Xaxxon’s OpenLIDAR Sensor is a rotational laser scanner with open source software and hardware, intended for use with autonomous mobile robots and simultaneous-location-and-mapping (SLAM) applications.
Xaxxon Oculus Prime robot.
Colin Adamson, owner of Xaxxon, explains that the sensor was originally designed for use with Xaxxon’s Oculus Prime mobile robot, a telerobotic, internet operated vehicle that is capable of autonomous navigation, automated patrols, and security sensing functions. Looking ahead, it is also intended for use with future robots that are currently being developed by Xaxxon, for mapping and localization, path planning and obstacle avoidance.
“We designed our own sensor because nothing available on the market quite fit our needs of low cost, open source, and the ability to adapt the mechanical design to work with the robot chassis design. The stand-alone sensor is targeted at hobbyists, education/universities or anyone needing to add mapping and auto-navigation to an unmanned vehicle or multirotor aircraft.”
Open source and open hardware
Adamson explains that all of Xaxxon’s products have typically been in the low cost hobbyist realm, which is why they try to keep costs as low as possible. As a hardware integrator, the company is particularly excited by the availability of lower cost sensors, as it simply allows for providing more capable robots.
“I think the characteristic of open source/open hardware is just as important as lower cost, as it gives robot designers the ability to precisely adapt a sensor to their often-very-specific application, and even enhance the software and hardware where possible”.
Until now, Xaxxon has been using low cost depth cameras as Oculus Prime’s main SLAM sensor, because lidars available on the market were either too expensive, bulky, power-hungry, or of unstable supply.
Xaxxon’s OpenLIDAR Sensor is a rotational laser scanner with open software and hardware.

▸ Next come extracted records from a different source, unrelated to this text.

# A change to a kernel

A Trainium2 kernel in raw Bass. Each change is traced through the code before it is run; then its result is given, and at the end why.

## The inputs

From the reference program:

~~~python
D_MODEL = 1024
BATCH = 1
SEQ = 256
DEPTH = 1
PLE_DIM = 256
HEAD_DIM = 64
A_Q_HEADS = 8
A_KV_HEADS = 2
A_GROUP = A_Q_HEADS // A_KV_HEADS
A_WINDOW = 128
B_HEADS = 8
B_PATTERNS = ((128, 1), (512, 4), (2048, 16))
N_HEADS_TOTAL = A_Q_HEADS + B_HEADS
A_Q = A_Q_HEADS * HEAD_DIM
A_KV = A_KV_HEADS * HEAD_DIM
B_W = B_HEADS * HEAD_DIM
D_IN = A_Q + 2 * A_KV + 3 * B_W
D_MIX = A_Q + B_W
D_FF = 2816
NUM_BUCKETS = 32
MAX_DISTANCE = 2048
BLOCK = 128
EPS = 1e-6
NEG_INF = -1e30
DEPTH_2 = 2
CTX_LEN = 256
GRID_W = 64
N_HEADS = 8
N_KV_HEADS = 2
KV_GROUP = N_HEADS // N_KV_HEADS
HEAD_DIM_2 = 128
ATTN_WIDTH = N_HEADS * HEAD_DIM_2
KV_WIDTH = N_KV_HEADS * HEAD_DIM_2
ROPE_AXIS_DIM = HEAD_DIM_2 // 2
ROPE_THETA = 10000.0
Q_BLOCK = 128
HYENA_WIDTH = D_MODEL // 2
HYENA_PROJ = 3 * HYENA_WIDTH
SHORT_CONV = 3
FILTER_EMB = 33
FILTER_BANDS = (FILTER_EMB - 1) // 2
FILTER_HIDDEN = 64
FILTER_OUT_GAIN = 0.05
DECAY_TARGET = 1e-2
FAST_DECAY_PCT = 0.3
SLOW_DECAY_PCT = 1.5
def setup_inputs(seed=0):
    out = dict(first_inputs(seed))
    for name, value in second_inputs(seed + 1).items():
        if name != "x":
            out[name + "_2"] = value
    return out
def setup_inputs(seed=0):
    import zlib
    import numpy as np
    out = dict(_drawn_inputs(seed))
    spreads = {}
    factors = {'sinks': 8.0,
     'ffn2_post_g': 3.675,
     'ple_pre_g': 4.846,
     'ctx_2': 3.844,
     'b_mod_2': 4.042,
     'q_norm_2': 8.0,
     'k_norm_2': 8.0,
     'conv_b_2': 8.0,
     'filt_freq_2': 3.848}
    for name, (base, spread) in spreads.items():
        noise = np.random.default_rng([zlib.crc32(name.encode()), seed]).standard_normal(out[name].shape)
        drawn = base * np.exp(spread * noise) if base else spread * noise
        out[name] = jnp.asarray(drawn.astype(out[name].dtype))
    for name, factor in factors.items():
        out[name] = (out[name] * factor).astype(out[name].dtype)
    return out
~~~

“Low cost depth cameras such as Orbbec and Realsense do the job, but have limited range and field of view. Auto navigation with depth cameras alone works well enough, but making accurate, large maps by manually driving the robot around definitely takes some practice, and a lot of patience. The new sensor makes mapping faster, easier, and more accurate. Localization while auto-navigating is also more robust and accurate, thanks to the 360 degree FOV compared to the 60-90 degrees of a depth camera”.
Although the intended use is autonomous navigation of relatively low-speed, small mobile robots and the sensor can only capture data in a 2D horizontal plane, the ROS LaserScan message can be converted into a point cloud message within 3D space using other ROS packages. If mounted to a motorized tilting-platform, the sensor could perform full 3D scanning. Currently, Xaxxon doesn’t offer that setup, so that would be a DIY situation.
Robotic developer support
The Xaxxon sensor is fully compatible with all versions of ROS, which is an open-source, meta-operating system for robots. ”Currently, the sensor is only used in conjunction with the ROS framework, because ROS is mature software with most of the functionality needed already built in, including high performance auto-navigation packages, mapping algorithms, graphical visualization tools, and the ability to easily incorporate data from multiple sensors of various types simultaneously”.

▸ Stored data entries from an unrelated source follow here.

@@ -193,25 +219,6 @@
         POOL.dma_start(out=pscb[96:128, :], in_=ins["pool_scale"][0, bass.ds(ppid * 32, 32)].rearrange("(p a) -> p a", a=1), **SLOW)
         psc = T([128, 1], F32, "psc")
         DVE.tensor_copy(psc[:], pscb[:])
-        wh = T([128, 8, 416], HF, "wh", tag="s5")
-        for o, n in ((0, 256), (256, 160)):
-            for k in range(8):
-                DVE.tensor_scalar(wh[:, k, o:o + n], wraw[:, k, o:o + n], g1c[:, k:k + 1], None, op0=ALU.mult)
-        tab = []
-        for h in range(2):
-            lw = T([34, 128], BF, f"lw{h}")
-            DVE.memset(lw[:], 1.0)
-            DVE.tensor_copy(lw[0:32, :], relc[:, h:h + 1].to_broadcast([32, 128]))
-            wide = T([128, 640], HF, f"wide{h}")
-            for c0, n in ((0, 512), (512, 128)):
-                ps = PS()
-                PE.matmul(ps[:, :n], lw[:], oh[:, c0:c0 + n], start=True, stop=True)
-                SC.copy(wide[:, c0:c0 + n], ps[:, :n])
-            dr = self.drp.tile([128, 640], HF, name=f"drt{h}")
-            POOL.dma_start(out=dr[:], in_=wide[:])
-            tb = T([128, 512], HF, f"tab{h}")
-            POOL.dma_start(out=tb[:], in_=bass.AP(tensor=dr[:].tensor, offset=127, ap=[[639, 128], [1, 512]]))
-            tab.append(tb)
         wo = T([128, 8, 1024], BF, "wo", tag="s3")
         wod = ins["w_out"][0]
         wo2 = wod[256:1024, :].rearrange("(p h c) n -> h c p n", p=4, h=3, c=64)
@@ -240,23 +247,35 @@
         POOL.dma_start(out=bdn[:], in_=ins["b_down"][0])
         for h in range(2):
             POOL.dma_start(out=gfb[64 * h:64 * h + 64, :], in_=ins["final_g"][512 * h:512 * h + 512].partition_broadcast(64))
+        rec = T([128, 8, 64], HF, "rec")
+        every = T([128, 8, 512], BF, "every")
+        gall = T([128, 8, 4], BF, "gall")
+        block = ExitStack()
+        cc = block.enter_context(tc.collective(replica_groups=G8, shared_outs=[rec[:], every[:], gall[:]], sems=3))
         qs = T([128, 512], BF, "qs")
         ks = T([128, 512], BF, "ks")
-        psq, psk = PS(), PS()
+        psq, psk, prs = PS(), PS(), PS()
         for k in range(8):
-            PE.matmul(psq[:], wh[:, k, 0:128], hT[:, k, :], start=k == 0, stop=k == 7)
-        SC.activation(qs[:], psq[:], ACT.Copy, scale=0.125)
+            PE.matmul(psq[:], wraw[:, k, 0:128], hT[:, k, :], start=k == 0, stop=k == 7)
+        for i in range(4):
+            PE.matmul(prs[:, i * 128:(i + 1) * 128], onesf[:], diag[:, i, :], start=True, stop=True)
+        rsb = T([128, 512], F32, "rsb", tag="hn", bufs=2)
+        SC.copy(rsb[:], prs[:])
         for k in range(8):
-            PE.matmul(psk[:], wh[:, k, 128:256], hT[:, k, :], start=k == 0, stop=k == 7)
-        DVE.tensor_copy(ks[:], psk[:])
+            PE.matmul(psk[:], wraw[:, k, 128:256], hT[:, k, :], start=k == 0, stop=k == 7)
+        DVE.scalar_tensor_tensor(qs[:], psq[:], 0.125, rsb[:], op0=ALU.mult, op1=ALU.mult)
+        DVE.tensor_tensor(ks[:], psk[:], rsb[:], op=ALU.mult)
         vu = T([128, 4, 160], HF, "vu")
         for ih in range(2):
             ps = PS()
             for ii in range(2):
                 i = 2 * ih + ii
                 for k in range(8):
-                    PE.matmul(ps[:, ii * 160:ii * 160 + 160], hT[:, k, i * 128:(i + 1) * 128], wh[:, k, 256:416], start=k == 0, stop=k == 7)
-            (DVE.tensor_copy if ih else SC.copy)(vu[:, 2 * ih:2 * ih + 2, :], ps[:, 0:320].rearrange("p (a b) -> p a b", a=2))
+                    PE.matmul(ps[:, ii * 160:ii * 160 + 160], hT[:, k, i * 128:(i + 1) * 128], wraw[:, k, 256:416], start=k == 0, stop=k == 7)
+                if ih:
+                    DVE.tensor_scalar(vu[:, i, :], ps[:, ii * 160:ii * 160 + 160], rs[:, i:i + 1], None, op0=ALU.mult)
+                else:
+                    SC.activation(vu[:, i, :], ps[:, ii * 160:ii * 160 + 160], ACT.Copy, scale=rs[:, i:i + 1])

The sensor can be used with a host PC running the ROS driver to communicate with it via USB, which will continuously broadcast a 360 degree ROS LaserScan message. This message is used as one of the inputs for the ROS navigation system to localize a mobile robot and plan a driving path through a known map. The message is also used by mapping algorithms such as Gmapping, Hector SLAM and Cartographer, to create a map of an area while driving around manually.
Typically, accurate ROS SLAM and navigation requires distance sensor input (lidar or a depth camera) as well as odometry sensors (IMU, gyro or wheel encoders). “Aside from use with ROS, the sensor’s command-set and data output format is quite simple, so it would be fairly easy for someone proficient in writing Python scripts, or any language with serial-over-USB communication hooks to get the sensor to do what’s needed for any application. The sensor’s PCB/microcontroller is Arduino-compatible, making modifications to the firmware straight forward”.
Oculus Prime accessory version
Xaxxon already announced the upcoming accessory version of the sensor, which allows a customer with a stock Oculus Prime robot to remove the Orbbec depth camera, snap the lidar in place, then re-attach the depth camera. “The lidar has the exact same hardware and firmware as the stand-alone version, with a different outer frame. We’re finishing an Oculus Prime software update that allows the lidar to be used for mapping and localization, and the depth camera to be used for detecting and avoiding obstacles that are closer to ground level, or anything below the horizontal plane of the lidar, that would be otherwise invisible”.
The version shown above is an example of taking advantage of the simple mechanical design and ‘open hardware’ nature of the sensor, which is intended to be mounted entirely within the chassis of a new robot that is being developed, where the upper frame of the robot performs the task of upper pivot/supporting the slip ring, and routing the range-sensor wiring. The firmware and ROS driver software are identical to the stand-alone version, while the rotation photo-sensor is mounted on top of the PCB in this case, versus the stand-alone sensor that has it mounted on the bottom.